Uexplore is a web application that provides access to the Missouri Census Data Center's public data archive, featuring U.S. Census and other public data. The interface resembles the Windows Explore tool on the desktop, allowing you to navigate through the directories that comprise the archive and access files or subdirectories for further processing.
Files in the Archive can be either database files (data tables in a special format) or non-database (mostly metadata, special navigational index pages, or small custom extracts) in a variety of common formats. Users can view and/or download most non-database files (in plain text, csv, xls, pdf and html formats, for example) directly in their browser. However, when the user selects a database
file a special interactive web application, uex2dex, is invoked. The application generates a custom data extraction form-fillout page which displays in your browser. The form includes hyperlinks (the section headers) to the Dexter online documentation which provides the user with instructions and tips for making Dexter do what you want. As you can probably guess, the program that is invoked when you fill out this form and click an Extract Data button is called Dexter.
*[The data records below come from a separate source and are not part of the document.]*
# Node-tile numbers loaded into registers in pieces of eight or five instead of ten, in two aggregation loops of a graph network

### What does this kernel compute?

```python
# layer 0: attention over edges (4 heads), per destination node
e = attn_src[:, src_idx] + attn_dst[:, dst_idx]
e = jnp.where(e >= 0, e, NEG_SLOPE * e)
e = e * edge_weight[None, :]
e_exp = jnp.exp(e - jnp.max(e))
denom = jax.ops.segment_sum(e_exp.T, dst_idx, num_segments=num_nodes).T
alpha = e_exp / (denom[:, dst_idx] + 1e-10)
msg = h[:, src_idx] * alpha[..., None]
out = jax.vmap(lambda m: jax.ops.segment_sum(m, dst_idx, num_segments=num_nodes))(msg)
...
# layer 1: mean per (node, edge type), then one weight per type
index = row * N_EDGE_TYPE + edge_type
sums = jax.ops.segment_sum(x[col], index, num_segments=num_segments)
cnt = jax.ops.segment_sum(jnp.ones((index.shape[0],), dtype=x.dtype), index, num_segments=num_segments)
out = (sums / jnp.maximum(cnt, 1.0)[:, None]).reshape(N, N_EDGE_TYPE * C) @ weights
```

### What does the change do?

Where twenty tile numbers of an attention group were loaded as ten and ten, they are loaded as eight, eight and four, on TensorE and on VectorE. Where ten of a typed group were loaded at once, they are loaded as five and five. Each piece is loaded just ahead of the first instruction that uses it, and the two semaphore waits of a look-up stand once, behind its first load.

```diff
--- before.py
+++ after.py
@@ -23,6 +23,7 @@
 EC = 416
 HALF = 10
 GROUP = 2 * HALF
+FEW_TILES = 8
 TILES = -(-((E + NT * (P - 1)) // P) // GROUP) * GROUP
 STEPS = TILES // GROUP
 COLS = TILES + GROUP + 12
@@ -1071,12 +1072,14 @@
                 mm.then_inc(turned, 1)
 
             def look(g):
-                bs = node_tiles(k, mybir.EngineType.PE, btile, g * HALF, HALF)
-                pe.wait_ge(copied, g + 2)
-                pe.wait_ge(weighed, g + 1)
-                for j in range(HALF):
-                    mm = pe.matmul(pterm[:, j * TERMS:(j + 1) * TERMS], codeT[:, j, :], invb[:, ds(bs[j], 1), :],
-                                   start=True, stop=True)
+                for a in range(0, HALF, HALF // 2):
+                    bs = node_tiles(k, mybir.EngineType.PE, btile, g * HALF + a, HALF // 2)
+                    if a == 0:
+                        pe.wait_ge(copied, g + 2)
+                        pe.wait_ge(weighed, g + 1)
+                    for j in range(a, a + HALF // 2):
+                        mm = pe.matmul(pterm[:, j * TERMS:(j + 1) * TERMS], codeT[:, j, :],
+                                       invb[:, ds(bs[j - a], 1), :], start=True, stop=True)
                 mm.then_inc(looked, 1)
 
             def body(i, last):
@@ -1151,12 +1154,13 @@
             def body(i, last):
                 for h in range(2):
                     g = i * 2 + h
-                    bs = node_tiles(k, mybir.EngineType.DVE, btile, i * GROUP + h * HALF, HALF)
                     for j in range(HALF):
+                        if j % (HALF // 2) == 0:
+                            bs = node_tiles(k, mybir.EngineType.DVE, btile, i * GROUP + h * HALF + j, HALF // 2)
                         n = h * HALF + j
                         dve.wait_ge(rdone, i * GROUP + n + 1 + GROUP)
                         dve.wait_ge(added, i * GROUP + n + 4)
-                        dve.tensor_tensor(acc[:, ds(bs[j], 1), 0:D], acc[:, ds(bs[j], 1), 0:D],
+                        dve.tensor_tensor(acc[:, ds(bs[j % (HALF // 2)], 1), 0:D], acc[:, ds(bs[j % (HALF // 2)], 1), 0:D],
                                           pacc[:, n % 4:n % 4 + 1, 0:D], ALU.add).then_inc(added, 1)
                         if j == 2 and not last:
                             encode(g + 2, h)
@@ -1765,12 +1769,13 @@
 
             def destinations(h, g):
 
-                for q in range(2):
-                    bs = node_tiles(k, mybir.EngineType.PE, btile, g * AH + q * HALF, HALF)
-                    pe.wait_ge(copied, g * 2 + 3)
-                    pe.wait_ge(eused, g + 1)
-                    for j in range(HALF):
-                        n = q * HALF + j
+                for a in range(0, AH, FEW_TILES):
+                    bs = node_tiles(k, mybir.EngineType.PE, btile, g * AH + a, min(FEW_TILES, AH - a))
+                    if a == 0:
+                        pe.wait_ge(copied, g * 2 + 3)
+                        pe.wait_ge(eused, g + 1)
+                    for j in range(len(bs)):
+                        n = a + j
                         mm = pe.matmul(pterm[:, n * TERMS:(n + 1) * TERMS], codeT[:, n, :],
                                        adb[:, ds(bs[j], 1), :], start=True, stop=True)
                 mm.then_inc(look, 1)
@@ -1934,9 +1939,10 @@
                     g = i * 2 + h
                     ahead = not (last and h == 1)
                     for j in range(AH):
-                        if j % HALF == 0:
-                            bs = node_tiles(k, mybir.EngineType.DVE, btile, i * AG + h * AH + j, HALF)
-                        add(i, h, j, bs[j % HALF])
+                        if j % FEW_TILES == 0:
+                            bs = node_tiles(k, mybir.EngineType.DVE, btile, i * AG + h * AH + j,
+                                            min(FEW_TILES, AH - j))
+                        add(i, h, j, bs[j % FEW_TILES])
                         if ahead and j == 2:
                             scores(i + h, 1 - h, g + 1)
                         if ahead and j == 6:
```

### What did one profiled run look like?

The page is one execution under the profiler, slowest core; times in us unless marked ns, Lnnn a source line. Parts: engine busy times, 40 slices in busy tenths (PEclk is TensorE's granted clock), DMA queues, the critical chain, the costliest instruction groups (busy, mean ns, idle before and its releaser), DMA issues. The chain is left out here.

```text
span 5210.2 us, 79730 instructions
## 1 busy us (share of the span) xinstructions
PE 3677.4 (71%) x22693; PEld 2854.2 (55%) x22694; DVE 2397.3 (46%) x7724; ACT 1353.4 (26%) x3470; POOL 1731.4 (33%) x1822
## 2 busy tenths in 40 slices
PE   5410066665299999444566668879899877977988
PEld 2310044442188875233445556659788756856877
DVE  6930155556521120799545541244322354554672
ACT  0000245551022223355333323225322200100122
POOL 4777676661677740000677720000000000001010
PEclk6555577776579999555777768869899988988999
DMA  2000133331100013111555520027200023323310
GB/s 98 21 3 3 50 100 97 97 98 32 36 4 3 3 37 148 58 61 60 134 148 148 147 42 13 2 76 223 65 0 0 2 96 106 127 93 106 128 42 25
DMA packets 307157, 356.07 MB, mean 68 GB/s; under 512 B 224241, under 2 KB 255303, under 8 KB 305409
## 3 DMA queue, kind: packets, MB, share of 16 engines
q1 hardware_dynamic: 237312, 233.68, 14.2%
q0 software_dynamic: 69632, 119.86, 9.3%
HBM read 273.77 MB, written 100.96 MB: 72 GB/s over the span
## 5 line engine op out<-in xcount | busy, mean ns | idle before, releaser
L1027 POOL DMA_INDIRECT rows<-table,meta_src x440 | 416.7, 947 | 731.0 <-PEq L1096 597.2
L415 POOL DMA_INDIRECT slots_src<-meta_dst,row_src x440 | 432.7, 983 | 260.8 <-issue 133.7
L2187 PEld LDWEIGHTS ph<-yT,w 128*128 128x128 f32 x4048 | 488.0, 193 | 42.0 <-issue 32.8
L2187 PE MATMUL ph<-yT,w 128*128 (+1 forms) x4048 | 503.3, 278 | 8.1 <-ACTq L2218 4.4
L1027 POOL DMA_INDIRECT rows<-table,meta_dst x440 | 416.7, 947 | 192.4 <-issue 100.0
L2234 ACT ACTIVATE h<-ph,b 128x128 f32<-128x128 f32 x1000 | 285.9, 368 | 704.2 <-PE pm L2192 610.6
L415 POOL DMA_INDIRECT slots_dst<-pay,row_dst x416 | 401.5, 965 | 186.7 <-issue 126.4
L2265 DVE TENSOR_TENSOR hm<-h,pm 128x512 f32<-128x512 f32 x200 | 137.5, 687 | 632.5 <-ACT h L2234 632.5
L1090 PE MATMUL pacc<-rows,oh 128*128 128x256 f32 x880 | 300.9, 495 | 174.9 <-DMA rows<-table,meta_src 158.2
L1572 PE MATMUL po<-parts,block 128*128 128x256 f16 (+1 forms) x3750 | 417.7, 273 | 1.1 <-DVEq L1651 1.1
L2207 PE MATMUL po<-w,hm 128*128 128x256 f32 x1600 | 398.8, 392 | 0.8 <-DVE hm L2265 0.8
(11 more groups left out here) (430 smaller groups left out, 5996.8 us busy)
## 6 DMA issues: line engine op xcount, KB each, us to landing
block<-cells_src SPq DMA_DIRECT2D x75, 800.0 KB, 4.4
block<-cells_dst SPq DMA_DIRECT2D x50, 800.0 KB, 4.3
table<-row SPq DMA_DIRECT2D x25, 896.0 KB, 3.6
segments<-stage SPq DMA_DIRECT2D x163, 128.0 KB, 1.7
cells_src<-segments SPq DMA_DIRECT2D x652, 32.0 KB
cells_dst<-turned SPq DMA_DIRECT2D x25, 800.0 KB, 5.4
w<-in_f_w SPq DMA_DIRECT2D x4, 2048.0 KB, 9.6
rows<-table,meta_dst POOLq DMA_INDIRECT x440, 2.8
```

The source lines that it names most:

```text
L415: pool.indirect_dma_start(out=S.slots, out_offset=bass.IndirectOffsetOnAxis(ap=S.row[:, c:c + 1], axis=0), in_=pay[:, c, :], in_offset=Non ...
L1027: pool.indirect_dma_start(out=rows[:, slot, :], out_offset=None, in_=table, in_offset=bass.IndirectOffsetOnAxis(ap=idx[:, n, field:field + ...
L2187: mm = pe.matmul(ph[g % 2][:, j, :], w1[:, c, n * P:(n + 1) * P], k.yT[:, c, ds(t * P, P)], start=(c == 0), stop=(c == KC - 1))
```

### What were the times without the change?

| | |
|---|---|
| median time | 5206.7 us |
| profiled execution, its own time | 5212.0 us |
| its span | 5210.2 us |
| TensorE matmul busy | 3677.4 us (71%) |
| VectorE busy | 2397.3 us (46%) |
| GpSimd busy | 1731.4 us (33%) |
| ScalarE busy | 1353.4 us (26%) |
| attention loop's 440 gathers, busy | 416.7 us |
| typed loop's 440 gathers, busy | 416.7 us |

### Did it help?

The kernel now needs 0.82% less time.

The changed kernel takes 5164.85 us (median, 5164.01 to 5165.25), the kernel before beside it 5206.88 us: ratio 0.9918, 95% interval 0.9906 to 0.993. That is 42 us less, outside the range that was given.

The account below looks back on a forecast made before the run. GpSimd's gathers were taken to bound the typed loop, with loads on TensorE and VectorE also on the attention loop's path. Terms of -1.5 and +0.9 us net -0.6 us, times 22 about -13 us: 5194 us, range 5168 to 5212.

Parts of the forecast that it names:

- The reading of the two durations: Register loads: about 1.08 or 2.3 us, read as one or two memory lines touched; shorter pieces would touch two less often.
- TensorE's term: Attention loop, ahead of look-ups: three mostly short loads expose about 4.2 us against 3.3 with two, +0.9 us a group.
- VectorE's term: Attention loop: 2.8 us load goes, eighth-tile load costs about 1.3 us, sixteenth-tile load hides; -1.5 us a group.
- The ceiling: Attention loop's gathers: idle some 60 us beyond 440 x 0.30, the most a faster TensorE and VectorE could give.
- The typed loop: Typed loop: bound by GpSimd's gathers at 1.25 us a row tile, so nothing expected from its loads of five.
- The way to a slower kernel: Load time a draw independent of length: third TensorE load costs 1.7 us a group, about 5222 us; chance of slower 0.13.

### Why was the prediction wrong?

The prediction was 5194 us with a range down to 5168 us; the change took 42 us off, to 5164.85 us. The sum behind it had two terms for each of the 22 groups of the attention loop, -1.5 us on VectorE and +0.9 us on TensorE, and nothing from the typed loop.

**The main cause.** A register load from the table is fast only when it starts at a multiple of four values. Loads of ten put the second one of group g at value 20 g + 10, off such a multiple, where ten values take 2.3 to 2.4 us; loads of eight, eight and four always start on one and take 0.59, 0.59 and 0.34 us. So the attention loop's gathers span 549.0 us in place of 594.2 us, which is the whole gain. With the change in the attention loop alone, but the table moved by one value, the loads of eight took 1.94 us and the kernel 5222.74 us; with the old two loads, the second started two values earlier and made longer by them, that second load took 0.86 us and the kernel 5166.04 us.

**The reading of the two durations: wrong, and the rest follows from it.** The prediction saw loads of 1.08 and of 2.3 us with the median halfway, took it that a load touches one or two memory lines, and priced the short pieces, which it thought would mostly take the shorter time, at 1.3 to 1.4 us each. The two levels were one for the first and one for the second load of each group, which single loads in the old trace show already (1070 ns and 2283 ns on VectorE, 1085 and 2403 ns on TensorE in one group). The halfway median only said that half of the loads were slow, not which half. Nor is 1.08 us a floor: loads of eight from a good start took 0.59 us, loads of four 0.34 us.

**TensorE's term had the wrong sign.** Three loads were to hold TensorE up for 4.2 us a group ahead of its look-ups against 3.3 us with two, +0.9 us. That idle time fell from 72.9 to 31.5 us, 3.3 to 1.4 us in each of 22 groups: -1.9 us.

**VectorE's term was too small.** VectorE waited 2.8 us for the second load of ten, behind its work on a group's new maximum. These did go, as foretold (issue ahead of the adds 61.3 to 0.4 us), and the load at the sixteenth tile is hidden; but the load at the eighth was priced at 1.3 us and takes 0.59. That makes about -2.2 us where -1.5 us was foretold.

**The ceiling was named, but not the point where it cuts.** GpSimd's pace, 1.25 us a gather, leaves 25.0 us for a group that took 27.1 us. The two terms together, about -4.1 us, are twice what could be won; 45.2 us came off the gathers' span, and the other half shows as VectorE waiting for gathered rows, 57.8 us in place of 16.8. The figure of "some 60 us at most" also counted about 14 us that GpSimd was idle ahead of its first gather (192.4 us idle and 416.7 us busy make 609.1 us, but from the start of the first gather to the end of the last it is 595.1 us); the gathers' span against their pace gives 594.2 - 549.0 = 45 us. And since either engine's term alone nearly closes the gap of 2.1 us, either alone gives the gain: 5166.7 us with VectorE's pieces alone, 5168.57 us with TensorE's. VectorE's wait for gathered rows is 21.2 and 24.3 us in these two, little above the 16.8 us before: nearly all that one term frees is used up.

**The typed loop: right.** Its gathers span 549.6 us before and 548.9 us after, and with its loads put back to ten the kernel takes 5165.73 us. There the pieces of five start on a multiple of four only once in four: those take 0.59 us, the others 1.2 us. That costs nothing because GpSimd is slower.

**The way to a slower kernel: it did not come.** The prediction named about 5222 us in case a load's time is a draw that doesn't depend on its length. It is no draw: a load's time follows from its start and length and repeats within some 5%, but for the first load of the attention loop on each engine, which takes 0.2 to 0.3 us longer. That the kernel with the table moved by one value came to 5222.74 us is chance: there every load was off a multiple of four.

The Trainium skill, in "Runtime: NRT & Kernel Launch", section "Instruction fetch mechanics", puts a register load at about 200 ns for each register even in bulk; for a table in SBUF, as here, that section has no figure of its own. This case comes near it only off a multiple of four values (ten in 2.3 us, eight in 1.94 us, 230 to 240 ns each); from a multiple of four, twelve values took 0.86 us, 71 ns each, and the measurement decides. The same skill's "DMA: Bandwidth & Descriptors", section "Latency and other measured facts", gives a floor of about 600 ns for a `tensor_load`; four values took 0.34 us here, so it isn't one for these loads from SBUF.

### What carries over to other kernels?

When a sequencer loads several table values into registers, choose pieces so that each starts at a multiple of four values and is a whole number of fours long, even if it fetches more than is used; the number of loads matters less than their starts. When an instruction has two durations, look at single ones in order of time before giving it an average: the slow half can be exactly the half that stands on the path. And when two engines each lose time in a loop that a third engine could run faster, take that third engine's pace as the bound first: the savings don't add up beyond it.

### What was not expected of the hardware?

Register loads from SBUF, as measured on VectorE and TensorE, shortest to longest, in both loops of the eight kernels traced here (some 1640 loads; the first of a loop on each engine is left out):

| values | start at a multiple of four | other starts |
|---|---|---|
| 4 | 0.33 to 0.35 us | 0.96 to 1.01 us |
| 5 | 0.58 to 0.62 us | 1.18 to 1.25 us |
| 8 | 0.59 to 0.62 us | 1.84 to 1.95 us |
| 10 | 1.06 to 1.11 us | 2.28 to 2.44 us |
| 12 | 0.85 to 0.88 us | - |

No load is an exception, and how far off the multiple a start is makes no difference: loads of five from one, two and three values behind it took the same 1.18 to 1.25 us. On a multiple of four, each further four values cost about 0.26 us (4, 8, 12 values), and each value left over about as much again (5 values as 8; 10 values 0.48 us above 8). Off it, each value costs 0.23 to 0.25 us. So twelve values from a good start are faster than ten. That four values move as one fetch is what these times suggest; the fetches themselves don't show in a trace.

The Dexter Quick Start Guide, which is
linked to from the top of the Dexter input form, provides a quick overview of the basics of the application, geared primarily to first-time and/or very casual users. It also contains a link to the Dexter Quick Start Video page with links to three show-and-tell video modules covering the basics (the first of which deals more with Uexplore than with Dexter.) To see what Dexter looks like we recommend starting at the Uexplore home page and navigating your way to a dataset. But if you just can't wait here's a link to access one of the datasets in our georef (geographic reference) data directory - cbsacos.sas7bdat. When the query form appears in your browser follow the link near the top of the page to detailed metadata; this will give you a much better chance at understanding the dataset from which you are now readey to extract something.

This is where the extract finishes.